WORK REQUIRED
Pick every line from the data below that contains the string "asarray" and copy it.

------ SUPPLIED INFORMATION ------

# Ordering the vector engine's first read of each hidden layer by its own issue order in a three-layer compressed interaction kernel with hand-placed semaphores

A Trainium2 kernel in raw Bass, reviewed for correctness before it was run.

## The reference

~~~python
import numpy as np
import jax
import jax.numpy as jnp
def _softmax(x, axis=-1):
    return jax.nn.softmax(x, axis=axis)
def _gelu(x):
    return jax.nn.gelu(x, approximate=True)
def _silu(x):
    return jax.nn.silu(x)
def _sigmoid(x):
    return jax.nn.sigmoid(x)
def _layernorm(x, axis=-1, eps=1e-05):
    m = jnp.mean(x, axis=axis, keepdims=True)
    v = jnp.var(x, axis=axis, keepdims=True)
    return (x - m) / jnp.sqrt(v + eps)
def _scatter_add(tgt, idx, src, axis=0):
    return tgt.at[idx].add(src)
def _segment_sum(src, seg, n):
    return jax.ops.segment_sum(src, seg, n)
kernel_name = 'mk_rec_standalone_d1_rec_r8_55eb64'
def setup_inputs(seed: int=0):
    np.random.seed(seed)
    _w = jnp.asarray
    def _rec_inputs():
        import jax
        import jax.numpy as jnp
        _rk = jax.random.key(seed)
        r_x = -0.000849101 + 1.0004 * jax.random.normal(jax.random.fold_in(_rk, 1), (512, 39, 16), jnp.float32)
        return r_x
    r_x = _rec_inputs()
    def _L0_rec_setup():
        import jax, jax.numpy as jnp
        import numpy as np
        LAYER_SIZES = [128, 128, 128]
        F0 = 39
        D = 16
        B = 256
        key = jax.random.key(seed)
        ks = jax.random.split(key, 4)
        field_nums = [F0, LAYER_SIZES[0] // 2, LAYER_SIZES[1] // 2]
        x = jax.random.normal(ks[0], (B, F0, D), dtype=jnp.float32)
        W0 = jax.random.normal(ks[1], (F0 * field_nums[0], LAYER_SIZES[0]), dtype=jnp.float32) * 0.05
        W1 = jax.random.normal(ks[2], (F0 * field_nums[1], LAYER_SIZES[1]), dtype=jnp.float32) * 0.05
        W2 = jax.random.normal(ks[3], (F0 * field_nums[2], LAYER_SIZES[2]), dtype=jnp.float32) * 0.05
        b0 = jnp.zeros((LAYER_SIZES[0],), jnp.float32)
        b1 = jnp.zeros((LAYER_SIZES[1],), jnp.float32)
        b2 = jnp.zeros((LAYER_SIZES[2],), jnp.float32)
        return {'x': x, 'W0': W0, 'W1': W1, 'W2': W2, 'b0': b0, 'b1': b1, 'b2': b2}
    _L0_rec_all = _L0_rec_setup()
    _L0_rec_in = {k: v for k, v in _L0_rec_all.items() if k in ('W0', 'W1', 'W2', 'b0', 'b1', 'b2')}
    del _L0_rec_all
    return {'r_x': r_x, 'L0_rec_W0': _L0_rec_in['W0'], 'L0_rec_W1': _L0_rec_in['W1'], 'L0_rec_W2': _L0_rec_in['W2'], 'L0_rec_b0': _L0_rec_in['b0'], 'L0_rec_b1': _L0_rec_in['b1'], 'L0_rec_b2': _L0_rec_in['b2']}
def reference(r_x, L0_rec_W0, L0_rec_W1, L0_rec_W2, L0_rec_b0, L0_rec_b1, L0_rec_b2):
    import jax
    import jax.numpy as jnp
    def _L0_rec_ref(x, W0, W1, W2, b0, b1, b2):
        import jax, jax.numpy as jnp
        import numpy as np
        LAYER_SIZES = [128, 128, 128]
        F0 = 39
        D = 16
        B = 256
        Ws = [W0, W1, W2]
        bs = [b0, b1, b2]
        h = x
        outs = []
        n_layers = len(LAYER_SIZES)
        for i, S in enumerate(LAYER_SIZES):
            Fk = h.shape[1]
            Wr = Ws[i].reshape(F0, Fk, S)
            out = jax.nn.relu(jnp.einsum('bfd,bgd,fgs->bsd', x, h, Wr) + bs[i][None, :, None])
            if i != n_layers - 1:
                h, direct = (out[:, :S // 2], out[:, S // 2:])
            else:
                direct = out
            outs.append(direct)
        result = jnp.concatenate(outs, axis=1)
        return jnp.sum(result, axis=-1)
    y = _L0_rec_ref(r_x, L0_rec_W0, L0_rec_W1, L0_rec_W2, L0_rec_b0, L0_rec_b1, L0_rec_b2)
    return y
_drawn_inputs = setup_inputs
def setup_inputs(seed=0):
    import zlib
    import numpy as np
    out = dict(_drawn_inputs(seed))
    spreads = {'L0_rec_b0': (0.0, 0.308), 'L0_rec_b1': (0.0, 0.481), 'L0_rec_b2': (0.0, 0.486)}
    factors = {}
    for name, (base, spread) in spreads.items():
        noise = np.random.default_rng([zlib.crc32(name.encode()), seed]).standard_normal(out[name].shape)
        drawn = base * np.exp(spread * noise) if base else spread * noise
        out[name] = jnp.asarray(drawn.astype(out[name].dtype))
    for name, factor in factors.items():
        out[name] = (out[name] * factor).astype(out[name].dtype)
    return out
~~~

------
------ SUPPLIED INFORMATION ------

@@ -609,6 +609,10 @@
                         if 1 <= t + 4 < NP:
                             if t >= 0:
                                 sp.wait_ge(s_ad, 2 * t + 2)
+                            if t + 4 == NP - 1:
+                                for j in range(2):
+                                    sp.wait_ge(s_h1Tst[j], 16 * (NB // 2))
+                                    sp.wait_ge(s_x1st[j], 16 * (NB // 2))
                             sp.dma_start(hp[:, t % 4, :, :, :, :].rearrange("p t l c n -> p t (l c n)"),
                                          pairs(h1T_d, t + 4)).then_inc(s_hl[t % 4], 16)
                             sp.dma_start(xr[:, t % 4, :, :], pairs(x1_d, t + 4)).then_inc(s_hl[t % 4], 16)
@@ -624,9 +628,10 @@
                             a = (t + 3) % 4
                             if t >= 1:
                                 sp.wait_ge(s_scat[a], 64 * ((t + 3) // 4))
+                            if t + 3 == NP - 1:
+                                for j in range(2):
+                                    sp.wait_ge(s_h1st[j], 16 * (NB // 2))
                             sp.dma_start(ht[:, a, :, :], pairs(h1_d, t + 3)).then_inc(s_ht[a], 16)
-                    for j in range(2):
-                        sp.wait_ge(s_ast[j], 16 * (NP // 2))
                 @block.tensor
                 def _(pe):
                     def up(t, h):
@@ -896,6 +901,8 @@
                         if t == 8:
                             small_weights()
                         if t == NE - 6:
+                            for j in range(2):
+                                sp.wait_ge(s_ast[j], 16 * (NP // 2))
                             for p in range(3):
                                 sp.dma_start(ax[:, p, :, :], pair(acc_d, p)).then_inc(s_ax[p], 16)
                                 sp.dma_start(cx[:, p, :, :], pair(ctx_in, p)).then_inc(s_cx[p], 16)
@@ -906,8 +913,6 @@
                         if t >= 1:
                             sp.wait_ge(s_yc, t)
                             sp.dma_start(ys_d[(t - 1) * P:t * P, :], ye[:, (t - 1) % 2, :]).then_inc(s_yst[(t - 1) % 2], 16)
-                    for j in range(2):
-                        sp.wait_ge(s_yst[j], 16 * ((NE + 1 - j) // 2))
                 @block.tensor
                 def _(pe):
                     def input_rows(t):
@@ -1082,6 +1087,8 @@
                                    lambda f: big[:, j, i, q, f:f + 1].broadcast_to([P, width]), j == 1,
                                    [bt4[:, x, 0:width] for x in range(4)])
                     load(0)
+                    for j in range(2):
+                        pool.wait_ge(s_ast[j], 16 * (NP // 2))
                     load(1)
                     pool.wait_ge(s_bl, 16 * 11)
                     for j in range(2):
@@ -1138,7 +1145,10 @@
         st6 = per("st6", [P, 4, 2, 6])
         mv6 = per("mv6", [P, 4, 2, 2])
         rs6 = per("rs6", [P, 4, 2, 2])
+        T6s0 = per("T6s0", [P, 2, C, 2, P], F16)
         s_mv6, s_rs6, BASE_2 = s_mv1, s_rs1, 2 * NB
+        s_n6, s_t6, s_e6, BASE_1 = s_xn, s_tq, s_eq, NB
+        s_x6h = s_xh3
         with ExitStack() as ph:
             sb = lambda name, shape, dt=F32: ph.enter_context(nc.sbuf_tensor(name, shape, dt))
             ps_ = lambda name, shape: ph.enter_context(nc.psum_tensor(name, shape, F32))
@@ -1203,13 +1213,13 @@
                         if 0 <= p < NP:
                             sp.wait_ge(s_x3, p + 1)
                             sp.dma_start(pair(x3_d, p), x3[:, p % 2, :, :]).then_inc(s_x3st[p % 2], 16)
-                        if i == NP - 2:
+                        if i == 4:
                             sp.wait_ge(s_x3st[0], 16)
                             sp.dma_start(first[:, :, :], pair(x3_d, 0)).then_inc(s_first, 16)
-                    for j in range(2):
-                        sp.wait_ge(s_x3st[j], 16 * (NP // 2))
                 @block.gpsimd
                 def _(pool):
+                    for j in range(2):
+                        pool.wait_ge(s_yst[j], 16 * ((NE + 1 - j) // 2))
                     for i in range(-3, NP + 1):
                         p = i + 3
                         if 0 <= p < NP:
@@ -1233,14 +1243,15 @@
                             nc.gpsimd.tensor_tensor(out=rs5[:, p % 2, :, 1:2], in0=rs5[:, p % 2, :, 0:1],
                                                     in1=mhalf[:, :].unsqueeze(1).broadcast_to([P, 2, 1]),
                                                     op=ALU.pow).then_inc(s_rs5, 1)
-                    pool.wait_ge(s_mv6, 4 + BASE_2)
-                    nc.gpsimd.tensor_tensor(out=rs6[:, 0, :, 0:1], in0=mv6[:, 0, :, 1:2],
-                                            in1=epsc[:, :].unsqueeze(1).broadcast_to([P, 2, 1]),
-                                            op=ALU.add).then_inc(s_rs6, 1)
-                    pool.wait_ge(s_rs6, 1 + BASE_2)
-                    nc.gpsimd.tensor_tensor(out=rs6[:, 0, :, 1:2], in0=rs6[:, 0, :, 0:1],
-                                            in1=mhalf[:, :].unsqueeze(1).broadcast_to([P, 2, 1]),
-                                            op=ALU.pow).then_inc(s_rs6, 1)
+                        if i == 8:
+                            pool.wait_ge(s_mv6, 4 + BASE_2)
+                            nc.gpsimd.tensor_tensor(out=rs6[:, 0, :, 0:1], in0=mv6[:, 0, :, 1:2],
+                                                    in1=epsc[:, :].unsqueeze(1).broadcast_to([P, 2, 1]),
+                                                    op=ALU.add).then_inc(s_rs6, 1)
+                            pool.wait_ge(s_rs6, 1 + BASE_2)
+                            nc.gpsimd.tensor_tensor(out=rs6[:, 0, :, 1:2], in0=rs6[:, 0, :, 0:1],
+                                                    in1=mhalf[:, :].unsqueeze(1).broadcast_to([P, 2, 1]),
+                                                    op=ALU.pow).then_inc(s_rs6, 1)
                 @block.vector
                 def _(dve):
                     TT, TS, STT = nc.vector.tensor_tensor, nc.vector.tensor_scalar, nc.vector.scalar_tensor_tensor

------

RESPONSE TO THE TASK
    _w = jnp.asarray
        out[name] = jnp.asarray(drawn.astype(out[name].dtype))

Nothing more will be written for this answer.